Sun. May 22nd, 2022


If you are worried that your loved one is using drugs and may be addicted, it can be difficult to gauge how severe it is. Drug use does not necessarily mean that an individual is addicted. Drug abuse (excessive use of illicit or prescription drugs) can however show indications that chemical dependency or addiction is evident. The most important thing you must understand as a friend or caring family member is that drug addiction is treatable. Appropriate measures of drug rehab help can be lifesaving.


There are many indications or signs that your loved one could be abusing or even addicted to drugs. The fives signs on this post discuss more specifically factors to look for when it is an addiction.
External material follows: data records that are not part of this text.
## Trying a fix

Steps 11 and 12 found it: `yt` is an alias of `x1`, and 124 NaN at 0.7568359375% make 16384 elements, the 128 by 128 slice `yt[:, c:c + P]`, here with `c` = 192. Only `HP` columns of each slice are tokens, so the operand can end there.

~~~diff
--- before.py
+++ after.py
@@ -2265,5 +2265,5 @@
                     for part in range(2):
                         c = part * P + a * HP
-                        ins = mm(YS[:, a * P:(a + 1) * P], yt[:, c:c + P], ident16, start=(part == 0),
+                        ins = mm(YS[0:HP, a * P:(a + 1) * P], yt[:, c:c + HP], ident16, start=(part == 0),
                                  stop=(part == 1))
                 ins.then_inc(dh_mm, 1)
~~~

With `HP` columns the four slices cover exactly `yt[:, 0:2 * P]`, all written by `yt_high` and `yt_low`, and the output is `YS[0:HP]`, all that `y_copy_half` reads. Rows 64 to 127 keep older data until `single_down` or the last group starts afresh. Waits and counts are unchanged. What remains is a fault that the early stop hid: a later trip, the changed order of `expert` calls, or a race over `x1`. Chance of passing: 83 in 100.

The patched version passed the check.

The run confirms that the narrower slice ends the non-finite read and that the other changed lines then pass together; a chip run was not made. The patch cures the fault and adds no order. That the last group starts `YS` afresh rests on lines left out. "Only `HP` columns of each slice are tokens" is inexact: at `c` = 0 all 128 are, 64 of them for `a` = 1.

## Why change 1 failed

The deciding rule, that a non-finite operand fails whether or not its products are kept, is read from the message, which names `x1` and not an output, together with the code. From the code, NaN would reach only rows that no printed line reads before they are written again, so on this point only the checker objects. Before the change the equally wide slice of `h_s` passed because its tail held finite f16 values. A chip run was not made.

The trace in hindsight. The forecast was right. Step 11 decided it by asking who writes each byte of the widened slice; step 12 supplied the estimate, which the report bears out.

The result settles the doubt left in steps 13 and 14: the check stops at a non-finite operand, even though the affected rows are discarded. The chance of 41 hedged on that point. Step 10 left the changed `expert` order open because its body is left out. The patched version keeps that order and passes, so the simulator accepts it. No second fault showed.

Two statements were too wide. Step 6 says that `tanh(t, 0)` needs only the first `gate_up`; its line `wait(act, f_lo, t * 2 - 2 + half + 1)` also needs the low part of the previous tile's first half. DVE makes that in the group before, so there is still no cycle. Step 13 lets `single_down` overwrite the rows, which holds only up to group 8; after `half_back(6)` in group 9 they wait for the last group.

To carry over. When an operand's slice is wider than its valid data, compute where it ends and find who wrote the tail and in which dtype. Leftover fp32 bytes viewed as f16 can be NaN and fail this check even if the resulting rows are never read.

  1. Physical Changes – Perhaps the most noticeable for anyone is the physical changes that alter an individual as they abuse drugs. What you must understand is when a person is addicted; their mind is centered on obtaining and using their drug of choice. Things like eating regularly, dieting, hygiene, and exercise can all go by the wayside. You may be able to see this in an individual with weight loss or gain and personal hygiene changes. Side effects of drug abuse can also lead to change in skin color, complexion or with the development of sores on the body. You may see these physical changes in a loved one struggling with drug addiction.
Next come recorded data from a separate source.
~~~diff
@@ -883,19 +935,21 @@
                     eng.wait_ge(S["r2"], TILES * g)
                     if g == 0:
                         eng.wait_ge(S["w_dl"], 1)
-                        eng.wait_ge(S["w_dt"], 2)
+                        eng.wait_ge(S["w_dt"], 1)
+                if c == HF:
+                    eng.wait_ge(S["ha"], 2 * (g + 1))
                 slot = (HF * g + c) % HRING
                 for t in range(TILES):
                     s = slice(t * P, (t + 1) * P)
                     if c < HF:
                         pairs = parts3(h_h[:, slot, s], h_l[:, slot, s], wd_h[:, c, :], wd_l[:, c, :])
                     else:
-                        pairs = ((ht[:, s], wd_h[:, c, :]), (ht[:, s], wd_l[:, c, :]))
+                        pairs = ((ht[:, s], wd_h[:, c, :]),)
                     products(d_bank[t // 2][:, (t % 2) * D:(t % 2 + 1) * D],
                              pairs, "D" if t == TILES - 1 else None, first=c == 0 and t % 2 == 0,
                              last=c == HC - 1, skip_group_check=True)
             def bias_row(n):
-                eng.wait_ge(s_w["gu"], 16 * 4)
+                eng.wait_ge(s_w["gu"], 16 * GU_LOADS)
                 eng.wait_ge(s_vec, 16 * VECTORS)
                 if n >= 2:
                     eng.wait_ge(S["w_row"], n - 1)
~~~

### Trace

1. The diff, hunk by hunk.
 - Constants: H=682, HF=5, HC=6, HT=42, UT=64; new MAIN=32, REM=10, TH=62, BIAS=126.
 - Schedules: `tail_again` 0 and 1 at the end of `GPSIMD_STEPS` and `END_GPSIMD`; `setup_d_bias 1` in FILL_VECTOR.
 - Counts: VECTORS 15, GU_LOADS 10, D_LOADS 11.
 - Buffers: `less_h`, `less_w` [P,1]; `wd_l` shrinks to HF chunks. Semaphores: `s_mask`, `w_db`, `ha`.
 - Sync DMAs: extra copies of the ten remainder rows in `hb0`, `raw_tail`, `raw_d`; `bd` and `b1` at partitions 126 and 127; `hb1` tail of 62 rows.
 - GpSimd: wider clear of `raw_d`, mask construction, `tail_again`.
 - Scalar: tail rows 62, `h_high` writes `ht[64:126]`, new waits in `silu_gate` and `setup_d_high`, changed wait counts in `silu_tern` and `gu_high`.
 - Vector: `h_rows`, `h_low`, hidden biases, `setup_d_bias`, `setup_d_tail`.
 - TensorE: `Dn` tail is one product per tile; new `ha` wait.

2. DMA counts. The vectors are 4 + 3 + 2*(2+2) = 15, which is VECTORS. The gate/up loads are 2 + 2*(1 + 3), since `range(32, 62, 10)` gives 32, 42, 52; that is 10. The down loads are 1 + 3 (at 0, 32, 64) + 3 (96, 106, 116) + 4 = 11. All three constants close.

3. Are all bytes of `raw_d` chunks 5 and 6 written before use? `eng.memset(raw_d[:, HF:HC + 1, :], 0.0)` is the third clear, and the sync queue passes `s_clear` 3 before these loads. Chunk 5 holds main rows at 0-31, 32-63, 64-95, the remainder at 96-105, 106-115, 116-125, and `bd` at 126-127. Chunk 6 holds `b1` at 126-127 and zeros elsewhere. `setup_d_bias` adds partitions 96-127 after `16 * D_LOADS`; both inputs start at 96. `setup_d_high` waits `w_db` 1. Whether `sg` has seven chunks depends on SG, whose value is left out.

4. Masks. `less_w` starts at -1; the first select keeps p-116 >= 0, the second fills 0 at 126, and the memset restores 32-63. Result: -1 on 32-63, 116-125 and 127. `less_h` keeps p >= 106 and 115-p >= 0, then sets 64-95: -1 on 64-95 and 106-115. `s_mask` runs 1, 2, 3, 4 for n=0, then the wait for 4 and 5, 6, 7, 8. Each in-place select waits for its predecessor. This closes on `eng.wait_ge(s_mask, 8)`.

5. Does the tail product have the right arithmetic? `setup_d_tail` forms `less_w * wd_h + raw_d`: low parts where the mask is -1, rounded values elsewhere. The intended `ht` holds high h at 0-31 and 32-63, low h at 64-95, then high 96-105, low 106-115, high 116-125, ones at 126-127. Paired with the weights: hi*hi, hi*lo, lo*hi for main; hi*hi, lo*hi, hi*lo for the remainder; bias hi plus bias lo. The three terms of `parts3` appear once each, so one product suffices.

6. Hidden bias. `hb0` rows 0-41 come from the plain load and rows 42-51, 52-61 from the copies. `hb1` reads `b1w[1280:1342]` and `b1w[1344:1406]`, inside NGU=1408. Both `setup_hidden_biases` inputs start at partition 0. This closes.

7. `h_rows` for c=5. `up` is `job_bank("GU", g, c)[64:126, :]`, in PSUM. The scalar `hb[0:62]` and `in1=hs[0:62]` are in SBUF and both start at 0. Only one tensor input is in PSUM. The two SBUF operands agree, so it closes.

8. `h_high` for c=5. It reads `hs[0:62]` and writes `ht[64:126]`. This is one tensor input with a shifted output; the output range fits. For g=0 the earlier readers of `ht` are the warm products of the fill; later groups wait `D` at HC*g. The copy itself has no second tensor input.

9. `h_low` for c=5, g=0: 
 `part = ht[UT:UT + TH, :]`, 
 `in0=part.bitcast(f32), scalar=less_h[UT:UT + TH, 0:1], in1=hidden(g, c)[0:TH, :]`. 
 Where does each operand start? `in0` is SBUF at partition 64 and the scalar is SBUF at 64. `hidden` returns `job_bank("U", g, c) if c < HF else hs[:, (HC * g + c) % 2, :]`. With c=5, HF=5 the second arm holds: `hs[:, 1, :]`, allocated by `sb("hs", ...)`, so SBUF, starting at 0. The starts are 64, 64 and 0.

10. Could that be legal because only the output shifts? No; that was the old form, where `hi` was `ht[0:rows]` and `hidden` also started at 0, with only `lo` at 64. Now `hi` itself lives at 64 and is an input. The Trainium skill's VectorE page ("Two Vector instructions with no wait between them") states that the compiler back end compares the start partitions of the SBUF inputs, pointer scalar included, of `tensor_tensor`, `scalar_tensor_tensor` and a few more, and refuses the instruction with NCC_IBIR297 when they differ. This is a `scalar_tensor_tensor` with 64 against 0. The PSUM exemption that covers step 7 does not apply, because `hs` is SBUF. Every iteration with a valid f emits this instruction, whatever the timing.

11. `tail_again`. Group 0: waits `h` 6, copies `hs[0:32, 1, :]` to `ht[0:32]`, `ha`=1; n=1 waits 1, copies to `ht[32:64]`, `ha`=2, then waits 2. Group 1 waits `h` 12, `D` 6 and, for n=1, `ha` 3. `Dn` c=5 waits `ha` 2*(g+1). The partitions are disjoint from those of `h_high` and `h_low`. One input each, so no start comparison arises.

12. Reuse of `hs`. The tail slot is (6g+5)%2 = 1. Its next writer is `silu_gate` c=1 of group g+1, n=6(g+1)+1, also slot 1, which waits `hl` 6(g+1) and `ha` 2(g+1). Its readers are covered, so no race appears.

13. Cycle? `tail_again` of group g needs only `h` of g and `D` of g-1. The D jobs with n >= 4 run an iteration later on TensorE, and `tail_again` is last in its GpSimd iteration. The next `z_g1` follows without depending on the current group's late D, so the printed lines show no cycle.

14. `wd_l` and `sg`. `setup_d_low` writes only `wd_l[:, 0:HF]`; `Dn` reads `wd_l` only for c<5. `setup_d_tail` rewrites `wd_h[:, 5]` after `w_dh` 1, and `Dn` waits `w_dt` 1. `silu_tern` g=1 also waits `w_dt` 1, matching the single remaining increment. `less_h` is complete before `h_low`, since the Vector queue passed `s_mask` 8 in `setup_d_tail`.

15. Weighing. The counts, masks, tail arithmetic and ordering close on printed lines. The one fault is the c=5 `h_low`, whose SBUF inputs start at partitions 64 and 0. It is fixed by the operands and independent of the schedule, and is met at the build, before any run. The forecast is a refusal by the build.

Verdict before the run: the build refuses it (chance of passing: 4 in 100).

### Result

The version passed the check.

  2. Change in Behaviors – Behavioral change in a drug addict is a very broad subject. There are many ways that a person can change behaviorally when addicted to drugs. They can lose interest in things that once was very important to them. Active people can become very lazy. People that at one time were very upbeat on things can be very depressed and have a negative outlook. Others that are usually pleasant people can have serious and scary swings in moods. Now this can be normal behavior for many folks, but with a drug addict it can be very often, can change at the drop of a hat, and can seem out of the ordinary. It can also be important that professional help is brought in to help with behavioral struggles, which can be pretty serious. Many drug rehab programs have moved to provide dual diagnosis services to help individuals dealing with behavioral health issues.
  3. Sleep Habits – Daily routines and sleep habits can be very erratic in someone who is abusing drugs. Depending on a drug of choice, these habits can result in the person keeping very odd hours, or even falling asleep in the middle of a conversation. Stimulant drugs, such as methamphetamines or cocaine tend to keep a person awake, but can be immediately followed by a crash. Large amounts are needed to help individuals avoid a crash, which keeps them from sleep entirely. Opiates, like heroin and prescription painkillers tend to slow down the functions of the body and induce the effects of sleep. Erratic changes in sleeping behaviors can be an indication of drug addiction.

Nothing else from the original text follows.